Strauss’ “Blue Danube” is heading into space this month

TIMES International
2 Min Read
Austrian composer Johann Baptist Strauss II. Photo: Wiki

The classical waltz piece “Blue Danube”, by famed Austrian composer Johann Baptist Strauss II, will be beamed into the cosmos as it is performed by the Vienna Symphony Orchestra. The celestial send-off on May 31 — livestreamed with free public screenings in Vienna, Madrid and New York — also will celebrate the European Space Agency’s founding 50 years ago.

Although the music could be converted into radio signals in real time, according to officials, ESA will relay a pre-recorded version from the orchestra’s rehearsal the day before to avoid any technical issues. The live performance will provide the accompaniment, reports AP.

The radio signals will hurtle away at the speed of light, or a mind-blowing 670 million mph (more than 1 billion kph).
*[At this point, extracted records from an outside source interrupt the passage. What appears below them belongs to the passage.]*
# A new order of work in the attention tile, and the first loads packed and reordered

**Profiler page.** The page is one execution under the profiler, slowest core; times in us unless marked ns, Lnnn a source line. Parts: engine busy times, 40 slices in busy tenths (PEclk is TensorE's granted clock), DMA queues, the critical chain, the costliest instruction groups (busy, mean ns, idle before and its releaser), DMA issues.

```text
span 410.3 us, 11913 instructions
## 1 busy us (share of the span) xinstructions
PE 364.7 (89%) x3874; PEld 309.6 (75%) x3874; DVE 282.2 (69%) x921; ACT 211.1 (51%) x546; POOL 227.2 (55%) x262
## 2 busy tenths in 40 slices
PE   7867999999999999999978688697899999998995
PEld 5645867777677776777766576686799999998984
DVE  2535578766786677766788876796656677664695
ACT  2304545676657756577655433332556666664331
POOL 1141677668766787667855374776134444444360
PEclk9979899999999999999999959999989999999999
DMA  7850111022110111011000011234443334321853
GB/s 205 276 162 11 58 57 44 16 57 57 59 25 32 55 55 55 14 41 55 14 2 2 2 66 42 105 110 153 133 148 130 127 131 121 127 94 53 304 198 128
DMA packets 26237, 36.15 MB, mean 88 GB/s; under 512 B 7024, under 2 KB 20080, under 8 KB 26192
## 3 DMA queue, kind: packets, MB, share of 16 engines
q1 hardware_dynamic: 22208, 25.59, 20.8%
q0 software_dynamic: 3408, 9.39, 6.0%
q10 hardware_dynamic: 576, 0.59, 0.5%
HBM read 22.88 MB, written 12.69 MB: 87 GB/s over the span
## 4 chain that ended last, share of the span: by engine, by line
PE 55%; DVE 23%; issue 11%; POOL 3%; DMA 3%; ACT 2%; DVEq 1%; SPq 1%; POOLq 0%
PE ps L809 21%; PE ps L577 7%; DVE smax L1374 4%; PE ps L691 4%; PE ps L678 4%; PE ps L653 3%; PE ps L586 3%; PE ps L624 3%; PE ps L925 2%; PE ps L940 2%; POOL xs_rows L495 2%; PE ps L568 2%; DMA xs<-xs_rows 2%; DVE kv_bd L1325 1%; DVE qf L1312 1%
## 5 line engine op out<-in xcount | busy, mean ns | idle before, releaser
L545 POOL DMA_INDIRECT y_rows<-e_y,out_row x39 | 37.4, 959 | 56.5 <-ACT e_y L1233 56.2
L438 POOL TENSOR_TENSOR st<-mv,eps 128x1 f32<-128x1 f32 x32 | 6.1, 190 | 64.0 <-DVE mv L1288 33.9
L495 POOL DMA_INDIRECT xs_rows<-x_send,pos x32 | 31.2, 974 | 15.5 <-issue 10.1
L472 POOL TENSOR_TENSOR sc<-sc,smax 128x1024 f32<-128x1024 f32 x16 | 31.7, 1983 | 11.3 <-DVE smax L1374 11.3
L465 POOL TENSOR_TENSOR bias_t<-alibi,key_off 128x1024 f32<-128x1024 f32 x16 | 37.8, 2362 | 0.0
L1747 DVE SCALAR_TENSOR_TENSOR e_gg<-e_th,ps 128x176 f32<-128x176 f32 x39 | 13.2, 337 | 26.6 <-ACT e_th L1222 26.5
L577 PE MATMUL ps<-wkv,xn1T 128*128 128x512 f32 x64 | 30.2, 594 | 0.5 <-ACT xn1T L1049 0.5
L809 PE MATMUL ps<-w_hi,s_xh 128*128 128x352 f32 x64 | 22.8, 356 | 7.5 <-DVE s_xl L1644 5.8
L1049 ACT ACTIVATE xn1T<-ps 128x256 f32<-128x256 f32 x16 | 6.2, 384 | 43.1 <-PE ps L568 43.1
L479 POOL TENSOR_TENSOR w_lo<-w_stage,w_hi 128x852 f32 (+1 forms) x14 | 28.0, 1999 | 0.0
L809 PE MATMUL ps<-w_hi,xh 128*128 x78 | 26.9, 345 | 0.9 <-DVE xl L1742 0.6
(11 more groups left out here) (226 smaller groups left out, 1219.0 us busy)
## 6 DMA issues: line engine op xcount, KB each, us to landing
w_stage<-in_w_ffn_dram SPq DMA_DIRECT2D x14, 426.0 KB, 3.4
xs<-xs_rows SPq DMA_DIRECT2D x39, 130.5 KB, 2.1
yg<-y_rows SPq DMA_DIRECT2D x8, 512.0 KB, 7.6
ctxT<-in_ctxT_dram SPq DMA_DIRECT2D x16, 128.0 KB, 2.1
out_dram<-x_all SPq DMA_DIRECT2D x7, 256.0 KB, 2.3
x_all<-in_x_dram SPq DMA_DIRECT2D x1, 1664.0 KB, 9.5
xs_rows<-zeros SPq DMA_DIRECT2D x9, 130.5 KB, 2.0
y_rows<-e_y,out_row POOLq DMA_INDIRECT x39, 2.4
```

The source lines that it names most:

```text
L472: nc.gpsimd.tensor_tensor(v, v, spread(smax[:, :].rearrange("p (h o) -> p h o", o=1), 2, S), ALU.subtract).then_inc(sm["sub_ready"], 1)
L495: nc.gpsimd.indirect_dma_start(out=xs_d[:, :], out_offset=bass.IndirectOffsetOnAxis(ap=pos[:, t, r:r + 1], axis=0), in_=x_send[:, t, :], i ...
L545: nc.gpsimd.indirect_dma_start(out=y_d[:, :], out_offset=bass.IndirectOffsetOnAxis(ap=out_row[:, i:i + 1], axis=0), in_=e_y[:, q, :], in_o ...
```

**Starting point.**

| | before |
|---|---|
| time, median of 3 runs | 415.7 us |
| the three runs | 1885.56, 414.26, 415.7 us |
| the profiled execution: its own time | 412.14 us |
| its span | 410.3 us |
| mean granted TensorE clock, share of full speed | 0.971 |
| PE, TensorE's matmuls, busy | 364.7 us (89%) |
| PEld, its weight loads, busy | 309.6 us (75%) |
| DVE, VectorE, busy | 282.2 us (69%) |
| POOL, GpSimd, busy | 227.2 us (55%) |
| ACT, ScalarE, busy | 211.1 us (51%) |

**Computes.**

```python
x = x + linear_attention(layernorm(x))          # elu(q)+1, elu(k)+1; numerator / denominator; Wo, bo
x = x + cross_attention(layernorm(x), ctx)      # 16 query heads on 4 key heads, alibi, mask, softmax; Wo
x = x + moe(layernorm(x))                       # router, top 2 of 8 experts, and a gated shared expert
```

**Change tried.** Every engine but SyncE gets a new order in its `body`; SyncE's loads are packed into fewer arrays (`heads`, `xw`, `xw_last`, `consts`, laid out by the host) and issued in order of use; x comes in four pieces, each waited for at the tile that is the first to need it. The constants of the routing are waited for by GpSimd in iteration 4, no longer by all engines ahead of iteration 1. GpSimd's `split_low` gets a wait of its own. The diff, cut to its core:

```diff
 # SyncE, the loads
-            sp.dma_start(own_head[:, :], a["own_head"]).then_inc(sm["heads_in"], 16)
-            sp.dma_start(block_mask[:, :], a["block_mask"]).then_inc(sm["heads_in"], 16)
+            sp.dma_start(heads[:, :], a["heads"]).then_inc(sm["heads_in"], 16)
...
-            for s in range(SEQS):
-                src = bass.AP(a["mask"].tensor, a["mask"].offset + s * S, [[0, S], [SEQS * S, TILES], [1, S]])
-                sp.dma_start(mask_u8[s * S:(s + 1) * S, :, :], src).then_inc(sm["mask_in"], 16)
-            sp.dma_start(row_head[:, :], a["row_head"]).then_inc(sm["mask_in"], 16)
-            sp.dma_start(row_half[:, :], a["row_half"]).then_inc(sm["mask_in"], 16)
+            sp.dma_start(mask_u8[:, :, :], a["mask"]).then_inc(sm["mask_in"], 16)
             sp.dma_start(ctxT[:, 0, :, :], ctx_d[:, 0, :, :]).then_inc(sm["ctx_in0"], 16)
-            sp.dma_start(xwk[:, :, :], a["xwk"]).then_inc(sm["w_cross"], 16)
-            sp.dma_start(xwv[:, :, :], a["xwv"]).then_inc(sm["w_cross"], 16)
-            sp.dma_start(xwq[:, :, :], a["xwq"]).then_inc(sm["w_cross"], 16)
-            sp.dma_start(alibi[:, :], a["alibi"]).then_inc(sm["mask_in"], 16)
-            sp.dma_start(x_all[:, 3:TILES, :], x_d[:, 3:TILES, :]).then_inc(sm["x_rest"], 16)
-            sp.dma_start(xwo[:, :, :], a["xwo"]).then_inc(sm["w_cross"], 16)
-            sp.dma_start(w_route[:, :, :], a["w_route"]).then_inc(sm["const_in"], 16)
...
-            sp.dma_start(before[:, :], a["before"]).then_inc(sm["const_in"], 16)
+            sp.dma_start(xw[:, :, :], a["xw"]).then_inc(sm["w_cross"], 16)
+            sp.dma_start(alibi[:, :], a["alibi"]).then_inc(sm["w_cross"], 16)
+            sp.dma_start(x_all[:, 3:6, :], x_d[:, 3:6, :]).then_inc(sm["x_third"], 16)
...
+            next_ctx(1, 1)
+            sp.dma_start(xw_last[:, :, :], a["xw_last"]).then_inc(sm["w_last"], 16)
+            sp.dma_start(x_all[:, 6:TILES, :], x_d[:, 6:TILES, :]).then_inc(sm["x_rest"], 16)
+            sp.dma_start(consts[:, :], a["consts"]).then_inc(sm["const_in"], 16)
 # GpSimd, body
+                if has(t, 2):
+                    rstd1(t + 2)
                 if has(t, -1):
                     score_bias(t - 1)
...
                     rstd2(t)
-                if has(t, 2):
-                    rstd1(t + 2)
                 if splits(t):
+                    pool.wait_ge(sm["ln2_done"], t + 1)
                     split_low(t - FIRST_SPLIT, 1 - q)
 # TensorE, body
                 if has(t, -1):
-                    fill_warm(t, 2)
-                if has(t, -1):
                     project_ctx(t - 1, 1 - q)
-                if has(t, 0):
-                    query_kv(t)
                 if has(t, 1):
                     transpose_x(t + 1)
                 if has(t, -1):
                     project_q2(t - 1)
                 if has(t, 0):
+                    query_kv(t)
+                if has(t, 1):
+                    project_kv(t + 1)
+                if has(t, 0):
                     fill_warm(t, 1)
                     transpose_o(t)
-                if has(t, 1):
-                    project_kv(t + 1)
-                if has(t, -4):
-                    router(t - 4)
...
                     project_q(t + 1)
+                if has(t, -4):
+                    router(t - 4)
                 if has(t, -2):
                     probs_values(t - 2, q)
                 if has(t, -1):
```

That will put the music past the moon in one and a half seconds, past Mars in four and a half minutes, past Jupiter in 37 minutes and past Neptune in four hours. Within 23 hours, the signals will be as far from Earth as NASA’s Voyager 1, the world’s most distant spacecraft at more than 15 billion miles (24 billion kilometers) in interstellar space.

These are all deep-space transmissions as opposed to the melodies streaming between NASA’s Mission Control and orbiting crews since the mid-1960s.

Launched in 1977, NASA’s twin Voyagers 1 and 2 each carry a gold-plated copper phonograph record, along with a stylus and playing instructions for anyone or anything out there.

“Music connects us all through time and space in a very particular way,” ESA’s director general Josef Aschbacher said in a statement. “The European Space Agency is pleased to share the stage with Johann Strauss II and open the imaginations of future space scientists and explorers who may one day journey to the anthem of space.”